Mrs. Chaikie Brown sent me a kind note about the column. She wrote, “The subject matter is certainly of interest to me as I am a lover of good grammar (almost nonexistent these days) and etymology.”
I won’t try to prove the existence of grammar. (How many gerunds can dance on the head of a pin?) And I didn’t have the heart to tell her that I look at grammar as an arcane mystic art — more akin to numerology than to poetry.
Mrs. Brown continued, seeking an origin theory:
“We often have family discussions about the origins of various words and after attending a bris, we were wondering about the Yiddish word ‘kvatter.’ Have you any idea regarding its root?”
Contrary to unpopular disbelief, kvatter doesn’t come from the inevitable delays surrounding a bris. It doesn’t come from people asking, preceded by a nervous cough, “K’vatter we waiting for?”
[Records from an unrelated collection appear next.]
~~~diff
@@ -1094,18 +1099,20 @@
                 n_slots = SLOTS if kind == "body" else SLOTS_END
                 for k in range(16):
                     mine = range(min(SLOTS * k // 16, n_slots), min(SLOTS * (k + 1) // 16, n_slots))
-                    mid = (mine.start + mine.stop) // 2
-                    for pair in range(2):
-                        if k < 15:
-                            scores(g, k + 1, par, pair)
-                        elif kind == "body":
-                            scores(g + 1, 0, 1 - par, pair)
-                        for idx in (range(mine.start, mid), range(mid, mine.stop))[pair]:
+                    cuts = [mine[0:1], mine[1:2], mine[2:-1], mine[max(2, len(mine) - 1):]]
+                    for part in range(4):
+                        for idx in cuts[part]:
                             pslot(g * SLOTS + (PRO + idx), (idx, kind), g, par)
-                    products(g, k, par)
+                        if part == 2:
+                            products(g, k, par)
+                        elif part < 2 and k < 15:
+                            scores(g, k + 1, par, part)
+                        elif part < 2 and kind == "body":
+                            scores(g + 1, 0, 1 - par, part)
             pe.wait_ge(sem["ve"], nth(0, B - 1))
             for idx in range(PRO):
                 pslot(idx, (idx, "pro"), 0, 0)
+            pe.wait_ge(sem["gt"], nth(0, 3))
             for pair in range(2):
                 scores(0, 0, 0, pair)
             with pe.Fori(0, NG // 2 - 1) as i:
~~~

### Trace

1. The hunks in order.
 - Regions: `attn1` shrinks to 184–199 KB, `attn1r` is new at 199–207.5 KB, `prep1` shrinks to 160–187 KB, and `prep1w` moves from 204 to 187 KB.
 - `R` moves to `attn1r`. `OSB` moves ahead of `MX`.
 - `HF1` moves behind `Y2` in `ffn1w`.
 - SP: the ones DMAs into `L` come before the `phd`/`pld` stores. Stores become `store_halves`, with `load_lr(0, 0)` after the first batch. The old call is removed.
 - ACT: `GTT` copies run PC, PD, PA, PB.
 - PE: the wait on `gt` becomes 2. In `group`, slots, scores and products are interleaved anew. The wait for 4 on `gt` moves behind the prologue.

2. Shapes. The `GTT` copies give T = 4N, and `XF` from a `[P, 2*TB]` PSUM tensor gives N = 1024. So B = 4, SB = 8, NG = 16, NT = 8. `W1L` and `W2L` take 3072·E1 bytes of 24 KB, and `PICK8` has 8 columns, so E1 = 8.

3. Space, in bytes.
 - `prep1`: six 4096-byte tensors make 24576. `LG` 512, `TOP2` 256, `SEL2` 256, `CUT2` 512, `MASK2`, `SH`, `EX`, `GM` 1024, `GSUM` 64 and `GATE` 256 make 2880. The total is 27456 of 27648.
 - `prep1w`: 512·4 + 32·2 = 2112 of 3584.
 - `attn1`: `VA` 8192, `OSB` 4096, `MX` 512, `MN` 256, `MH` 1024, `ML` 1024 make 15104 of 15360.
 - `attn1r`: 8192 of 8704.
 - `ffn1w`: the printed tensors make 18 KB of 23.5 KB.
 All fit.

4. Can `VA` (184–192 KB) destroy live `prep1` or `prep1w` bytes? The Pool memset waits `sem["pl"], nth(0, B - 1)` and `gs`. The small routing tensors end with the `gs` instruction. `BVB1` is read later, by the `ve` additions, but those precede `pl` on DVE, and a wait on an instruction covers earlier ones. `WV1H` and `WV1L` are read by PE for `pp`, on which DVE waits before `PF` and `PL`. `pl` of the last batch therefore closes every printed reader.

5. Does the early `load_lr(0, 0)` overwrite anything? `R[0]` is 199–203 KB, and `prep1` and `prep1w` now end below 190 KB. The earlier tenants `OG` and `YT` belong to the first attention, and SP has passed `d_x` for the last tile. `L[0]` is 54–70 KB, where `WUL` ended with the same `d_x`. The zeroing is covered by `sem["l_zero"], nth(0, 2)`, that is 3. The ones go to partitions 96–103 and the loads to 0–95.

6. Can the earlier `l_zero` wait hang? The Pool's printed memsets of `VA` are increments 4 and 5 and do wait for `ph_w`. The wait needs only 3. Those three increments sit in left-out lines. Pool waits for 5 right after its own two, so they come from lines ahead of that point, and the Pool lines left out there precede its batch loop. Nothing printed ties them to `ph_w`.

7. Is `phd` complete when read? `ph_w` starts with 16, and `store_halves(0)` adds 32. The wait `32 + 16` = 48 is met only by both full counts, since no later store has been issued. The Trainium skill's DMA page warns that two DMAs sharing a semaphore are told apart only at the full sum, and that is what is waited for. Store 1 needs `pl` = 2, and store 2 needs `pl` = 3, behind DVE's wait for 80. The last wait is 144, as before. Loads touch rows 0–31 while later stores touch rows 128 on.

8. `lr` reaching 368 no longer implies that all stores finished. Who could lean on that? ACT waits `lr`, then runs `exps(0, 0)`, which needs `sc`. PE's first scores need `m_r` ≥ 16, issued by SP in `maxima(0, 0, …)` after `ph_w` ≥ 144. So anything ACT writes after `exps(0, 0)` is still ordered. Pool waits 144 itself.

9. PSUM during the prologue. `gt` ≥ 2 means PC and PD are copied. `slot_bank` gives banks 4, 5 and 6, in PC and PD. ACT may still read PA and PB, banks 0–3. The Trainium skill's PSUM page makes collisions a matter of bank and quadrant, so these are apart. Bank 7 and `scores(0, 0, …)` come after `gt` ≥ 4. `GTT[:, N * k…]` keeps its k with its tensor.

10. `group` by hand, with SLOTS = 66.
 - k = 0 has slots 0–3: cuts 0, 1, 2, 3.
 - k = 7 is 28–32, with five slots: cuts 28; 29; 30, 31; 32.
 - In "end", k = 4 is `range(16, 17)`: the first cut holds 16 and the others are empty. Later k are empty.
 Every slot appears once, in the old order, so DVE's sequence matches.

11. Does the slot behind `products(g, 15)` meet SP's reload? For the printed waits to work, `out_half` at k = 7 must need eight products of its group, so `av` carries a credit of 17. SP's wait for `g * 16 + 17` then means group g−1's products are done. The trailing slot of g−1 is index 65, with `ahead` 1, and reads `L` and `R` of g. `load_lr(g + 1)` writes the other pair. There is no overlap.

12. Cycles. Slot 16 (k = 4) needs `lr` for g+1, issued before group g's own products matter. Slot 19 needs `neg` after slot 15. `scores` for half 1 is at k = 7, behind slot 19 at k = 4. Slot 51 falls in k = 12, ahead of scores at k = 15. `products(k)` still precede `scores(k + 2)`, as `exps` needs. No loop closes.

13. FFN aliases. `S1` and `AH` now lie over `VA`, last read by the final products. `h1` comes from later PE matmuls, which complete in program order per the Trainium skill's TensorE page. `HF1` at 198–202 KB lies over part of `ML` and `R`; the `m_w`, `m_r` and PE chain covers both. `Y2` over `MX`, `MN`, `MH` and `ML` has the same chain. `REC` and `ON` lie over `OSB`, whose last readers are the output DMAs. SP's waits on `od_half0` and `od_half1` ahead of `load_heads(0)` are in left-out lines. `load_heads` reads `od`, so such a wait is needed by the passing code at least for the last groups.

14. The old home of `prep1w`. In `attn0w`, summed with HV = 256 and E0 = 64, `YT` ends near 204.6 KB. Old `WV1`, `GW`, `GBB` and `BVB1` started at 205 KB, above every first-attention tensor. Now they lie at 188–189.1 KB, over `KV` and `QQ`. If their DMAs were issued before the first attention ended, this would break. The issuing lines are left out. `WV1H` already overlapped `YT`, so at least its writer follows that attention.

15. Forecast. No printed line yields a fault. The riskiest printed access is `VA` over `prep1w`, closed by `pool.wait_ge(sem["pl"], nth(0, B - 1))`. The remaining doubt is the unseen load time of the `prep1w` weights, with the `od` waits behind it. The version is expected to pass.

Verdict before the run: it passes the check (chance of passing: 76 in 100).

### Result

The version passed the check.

Before we get to kvatter, it’s important to understand the word bris. It’s commonly used to mean a circumcision. But that’s an example of synecdoche — a figure of speech using part of something to mean the whole (like wheels to mean a car). The full term is bris milah — covenant of circumcision.
The meaning of bris is at the heart of one answer to an old question. The Sages tell us that the Patriarchs were so spiritually attuned to the Divine that they observed the Torah even before the laws were given. If so, why did Avraham wait to be commanded to make a bris? Why didn’t he know to do it on his own?
The Beis Halevi answers with the definition of bris. A covenant is an agreement between two parties. You don’t sign a contract with yourself.
Perhaps this covenant is why a bris is a communal event among Jews of all backgrounds. When my son Meilech was born, we lived in an Ohr Somayach outpost, a one-donkey village in northern Israel called Givat Ada. (There were buses — twice a day.) That was the first bris in Ohr Somayach Givat Ada. And virtually the entire village turned out — including the mayor.
Ah yes … you were waiting for the kvatter. Now where have I heard that before? (Caution: Don’t rely on my theory of the relativity of time and space at a bris. The schedule is relative to the relatives. And there’s an unwritten Jewish corollary to Murphy’s Law: If you depend on a simchah starting late, it will start on time.)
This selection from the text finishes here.